What you need to do. Copy the data exactly from the line that contains "- gets no shorter: Idle" through the line that contains "### Why the prediction was wrong", keeping both end lines and leaving out everything else.

Source material.
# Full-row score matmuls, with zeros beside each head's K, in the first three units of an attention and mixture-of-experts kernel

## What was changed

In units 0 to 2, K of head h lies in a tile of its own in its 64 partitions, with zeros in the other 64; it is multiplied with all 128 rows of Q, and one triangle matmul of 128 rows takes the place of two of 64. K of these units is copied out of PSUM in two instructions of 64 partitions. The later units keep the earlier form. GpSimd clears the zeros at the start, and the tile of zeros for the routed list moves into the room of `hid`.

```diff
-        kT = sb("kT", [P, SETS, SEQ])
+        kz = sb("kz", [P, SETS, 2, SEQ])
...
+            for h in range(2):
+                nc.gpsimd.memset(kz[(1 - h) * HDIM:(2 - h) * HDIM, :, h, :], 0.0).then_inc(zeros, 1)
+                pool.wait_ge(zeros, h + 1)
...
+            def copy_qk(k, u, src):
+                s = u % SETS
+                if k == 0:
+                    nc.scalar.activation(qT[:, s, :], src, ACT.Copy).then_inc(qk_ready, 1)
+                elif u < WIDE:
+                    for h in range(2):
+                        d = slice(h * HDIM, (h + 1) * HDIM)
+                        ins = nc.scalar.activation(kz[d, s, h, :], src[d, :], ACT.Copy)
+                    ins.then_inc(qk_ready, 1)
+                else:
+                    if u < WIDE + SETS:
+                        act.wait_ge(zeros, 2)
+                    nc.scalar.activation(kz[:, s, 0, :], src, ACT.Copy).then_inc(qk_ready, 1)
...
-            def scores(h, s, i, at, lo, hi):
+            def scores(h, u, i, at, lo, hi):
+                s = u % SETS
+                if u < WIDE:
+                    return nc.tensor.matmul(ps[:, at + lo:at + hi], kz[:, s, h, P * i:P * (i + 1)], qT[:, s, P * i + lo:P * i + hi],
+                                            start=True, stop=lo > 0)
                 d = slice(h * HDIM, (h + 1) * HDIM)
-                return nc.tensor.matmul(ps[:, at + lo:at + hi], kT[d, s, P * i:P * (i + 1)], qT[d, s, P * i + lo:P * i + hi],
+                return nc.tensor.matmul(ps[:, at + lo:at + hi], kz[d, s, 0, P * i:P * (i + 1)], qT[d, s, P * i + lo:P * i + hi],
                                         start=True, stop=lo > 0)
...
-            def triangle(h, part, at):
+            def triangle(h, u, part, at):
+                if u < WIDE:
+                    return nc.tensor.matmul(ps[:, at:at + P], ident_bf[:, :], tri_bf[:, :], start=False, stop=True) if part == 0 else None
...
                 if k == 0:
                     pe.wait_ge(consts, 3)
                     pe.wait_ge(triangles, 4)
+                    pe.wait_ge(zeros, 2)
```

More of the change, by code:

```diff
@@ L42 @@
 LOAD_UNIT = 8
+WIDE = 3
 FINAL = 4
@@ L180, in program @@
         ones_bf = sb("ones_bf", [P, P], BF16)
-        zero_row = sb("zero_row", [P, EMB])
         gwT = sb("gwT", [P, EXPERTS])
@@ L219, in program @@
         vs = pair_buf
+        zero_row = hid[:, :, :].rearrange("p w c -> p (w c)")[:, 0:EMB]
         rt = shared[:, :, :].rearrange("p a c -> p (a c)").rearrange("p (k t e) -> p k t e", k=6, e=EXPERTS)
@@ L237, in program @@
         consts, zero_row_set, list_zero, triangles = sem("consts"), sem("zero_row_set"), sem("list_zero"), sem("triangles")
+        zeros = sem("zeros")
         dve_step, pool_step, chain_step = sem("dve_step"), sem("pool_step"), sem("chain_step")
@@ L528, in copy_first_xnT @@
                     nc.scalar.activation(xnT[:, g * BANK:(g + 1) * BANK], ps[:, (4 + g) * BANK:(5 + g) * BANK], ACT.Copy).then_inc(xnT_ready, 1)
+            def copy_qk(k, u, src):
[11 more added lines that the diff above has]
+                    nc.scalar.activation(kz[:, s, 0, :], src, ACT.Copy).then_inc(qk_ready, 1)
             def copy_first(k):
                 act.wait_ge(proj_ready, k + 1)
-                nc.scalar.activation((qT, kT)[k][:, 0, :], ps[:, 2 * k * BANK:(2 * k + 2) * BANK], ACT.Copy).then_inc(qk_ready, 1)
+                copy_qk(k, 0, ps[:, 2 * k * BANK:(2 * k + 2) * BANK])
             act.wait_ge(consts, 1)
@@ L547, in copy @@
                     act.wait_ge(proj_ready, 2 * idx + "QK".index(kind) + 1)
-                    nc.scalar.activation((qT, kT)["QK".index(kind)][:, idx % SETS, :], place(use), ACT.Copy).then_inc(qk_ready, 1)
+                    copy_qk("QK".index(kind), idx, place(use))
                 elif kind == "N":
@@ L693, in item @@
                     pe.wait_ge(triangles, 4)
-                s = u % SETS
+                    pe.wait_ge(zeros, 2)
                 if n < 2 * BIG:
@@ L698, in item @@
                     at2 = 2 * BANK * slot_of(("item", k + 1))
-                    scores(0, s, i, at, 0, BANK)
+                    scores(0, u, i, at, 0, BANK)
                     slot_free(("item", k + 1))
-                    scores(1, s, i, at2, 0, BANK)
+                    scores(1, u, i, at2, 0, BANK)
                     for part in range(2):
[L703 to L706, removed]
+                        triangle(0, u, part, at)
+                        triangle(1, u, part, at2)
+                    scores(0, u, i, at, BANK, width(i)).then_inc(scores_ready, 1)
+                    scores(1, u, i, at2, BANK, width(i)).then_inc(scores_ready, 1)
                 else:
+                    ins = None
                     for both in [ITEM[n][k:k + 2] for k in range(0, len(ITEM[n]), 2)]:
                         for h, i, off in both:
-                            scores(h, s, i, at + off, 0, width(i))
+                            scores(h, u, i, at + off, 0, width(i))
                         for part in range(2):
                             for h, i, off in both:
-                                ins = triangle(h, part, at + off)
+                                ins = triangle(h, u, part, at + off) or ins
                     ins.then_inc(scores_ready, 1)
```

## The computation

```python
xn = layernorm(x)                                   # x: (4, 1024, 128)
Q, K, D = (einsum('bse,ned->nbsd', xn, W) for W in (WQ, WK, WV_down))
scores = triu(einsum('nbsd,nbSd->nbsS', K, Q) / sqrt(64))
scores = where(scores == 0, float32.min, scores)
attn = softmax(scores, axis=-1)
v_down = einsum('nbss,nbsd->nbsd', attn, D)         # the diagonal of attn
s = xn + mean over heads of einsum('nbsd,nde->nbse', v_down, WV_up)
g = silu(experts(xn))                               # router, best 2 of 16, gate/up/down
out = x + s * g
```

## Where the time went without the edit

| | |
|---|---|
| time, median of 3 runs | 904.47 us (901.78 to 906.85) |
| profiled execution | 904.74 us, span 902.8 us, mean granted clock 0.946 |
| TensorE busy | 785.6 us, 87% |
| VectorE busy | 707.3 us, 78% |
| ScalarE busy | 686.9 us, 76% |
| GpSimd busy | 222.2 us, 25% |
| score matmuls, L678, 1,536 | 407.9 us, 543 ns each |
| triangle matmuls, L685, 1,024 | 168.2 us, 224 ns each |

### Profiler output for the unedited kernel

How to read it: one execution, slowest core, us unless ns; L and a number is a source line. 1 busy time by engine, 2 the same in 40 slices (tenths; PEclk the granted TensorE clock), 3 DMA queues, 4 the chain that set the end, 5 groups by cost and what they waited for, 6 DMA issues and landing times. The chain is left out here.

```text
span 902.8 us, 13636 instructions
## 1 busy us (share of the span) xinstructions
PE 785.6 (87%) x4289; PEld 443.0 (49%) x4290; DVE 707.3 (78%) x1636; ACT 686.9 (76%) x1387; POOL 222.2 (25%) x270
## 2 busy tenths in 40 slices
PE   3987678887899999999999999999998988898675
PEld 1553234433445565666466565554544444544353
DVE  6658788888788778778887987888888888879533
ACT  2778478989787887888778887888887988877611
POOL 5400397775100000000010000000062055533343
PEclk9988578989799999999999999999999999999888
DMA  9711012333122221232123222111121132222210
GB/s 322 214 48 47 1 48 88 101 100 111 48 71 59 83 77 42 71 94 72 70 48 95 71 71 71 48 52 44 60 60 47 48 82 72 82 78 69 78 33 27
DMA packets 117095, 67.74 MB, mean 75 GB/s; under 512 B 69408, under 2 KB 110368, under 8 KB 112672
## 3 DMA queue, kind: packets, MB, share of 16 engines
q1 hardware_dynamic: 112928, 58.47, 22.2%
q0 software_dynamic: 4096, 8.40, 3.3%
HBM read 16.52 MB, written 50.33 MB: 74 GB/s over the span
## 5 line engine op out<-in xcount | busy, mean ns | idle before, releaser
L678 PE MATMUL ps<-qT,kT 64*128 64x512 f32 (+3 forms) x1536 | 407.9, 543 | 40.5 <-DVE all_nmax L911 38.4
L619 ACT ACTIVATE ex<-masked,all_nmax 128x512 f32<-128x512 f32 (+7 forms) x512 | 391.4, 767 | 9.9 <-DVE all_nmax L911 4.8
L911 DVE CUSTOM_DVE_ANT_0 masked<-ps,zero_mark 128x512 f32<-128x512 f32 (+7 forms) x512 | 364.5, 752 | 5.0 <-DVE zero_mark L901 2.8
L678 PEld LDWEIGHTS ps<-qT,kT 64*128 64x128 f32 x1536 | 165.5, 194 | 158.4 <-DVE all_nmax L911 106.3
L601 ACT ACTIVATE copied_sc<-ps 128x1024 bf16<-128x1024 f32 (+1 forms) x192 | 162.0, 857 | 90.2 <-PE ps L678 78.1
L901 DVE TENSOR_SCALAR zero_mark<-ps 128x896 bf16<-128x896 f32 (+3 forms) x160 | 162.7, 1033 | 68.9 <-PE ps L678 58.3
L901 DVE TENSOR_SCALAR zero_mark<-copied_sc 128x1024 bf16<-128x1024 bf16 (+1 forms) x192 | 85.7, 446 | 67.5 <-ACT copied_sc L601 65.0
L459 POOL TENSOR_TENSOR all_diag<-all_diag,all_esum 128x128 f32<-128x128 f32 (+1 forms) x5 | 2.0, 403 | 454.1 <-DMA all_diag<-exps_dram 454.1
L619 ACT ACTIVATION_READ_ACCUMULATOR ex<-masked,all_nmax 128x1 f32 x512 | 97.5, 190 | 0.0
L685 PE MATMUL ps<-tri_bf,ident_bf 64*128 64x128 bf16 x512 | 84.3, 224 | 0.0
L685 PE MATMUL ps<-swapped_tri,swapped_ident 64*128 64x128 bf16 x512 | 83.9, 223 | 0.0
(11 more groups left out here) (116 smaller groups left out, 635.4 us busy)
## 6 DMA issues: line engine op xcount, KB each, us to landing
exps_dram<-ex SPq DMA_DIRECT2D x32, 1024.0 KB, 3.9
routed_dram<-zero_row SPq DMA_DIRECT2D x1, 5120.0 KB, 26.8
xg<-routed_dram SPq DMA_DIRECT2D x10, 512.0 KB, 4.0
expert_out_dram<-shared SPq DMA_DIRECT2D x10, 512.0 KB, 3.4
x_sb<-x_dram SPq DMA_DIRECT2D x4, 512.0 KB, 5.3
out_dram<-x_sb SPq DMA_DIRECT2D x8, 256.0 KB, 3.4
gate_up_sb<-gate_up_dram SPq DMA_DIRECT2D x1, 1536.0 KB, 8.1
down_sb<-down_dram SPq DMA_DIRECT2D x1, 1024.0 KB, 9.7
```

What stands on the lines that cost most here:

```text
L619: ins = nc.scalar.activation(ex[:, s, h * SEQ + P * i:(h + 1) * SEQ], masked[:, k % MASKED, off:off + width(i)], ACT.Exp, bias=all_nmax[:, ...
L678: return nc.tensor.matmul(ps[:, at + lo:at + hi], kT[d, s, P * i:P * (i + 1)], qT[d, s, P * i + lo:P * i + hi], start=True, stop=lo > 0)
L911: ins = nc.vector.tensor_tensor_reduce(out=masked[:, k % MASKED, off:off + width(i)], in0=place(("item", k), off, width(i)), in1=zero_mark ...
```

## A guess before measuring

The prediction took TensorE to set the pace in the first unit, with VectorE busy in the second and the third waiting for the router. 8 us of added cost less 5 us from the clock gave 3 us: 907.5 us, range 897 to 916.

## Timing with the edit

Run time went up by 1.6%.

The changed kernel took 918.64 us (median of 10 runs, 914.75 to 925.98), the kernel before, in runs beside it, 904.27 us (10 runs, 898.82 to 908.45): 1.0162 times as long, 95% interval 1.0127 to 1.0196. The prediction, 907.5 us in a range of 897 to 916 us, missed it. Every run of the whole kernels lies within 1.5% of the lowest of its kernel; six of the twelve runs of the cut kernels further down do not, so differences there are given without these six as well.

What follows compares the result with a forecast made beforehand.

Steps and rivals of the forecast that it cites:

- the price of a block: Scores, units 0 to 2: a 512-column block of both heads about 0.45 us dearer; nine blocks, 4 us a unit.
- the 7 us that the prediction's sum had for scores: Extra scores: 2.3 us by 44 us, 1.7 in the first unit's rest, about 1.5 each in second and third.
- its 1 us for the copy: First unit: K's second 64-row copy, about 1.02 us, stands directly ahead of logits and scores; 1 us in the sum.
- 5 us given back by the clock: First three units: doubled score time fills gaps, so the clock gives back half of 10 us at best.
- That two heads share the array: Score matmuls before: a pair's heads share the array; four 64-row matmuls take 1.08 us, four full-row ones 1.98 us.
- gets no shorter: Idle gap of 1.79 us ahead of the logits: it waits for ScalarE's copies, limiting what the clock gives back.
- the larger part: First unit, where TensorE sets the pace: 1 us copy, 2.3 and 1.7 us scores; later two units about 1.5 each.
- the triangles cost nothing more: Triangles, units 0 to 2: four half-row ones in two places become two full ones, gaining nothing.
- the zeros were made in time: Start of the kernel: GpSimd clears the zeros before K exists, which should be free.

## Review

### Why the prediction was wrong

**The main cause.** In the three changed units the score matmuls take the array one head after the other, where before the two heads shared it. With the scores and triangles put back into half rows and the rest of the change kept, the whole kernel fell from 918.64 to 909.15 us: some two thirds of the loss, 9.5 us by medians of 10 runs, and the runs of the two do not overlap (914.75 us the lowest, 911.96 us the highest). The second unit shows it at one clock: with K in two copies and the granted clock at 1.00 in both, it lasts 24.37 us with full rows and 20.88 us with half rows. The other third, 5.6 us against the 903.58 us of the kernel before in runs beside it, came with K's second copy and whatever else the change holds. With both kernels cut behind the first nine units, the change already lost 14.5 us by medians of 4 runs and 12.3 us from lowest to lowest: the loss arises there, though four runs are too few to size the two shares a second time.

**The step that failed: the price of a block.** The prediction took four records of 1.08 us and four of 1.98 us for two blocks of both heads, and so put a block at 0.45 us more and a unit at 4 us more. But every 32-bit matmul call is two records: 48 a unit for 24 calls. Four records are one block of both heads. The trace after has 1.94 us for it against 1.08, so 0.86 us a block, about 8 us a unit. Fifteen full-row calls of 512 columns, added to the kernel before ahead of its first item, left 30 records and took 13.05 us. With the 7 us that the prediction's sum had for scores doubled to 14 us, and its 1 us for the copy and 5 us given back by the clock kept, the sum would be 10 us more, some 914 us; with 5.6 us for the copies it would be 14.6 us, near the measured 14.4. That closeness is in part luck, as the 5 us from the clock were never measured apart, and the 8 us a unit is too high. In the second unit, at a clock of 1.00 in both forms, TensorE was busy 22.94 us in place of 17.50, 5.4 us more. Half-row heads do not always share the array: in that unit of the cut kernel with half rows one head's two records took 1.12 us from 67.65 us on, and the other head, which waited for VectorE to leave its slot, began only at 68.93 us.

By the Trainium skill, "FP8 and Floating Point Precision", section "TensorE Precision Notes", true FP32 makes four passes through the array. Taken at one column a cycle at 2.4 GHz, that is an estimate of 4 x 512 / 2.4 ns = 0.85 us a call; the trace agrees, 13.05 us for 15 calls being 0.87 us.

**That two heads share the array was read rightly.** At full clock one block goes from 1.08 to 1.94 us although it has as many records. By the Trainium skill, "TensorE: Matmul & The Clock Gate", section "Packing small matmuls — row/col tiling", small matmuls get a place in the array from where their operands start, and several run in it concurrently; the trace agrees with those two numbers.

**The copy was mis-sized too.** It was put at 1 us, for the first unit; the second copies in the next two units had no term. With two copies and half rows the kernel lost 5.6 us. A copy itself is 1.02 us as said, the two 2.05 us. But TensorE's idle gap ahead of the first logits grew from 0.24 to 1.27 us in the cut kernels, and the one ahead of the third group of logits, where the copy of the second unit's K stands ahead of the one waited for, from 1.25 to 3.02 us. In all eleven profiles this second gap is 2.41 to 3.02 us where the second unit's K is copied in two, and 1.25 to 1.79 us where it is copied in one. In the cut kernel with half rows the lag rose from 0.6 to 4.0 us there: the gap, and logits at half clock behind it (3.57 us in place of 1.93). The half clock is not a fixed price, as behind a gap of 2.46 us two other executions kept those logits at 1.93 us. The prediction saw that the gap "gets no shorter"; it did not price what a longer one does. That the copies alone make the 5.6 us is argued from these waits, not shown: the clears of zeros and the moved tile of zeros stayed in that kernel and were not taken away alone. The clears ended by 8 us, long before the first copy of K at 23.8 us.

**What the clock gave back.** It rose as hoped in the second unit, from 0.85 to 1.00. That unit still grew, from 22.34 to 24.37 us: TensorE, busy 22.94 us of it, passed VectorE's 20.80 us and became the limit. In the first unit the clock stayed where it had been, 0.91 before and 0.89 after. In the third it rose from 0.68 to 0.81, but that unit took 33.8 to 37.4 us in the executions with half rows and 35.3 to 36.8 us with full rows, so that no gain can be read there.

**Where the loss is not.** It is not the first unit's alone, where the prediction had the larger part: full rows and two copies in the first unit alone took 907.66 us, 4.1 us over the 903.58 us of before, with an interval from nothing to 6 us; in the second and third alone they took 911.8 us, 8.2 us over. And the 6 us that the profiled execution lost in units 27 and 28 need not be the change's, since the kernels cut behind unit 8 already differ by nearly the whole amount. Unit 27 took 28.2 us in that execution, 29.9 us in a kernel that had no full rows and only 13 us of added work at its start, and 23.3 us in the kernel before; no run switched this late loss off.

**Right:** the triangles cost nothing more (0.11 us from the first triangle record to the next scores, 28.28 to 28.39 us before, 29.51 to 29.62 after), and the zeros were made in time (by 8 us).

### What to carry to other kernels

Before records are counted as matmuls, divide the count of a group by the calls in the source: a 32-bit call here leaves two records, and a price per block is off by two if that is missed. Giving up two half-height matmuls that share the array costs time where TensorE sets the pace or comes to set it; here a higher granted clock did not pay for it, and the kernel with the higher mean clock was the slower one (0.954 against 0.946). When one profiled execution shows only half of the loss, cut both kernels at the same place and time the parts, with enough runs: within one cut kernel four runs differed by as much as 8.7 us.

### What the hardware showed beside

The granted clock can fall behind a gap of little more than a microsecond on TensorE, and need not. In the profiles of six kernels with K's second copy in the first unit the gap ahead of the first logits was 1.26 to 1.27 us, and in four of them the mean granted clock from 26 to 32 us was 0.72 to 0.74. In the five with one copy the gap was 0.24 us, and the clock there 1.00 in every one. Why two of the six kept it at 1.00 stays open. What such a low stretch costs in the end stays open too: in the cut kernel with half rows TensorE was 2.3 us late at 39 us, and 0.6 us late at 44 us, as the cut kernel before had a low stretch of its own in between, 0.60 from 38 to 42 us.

Completed task.
- gets no shorter: Idle gap of 1.79 us ahead of the logits: it waits for ScalarE's copies, limiting what the clock gives back.
- the larger part: First unit, where TensorE sets the pace: 1 us copy, 2.3 and 1.7 us scores; later two units about 1.5 each.
- the triangles cost nothing more: Triangles, units 0 to 2: four half-row ones in two places become two full ones, gaining nothing.
- the zeros were made in time: Start of the kernel: GpSimd clears the zeros before K exists, which should be free.

## Review

### Why the prediction was wrong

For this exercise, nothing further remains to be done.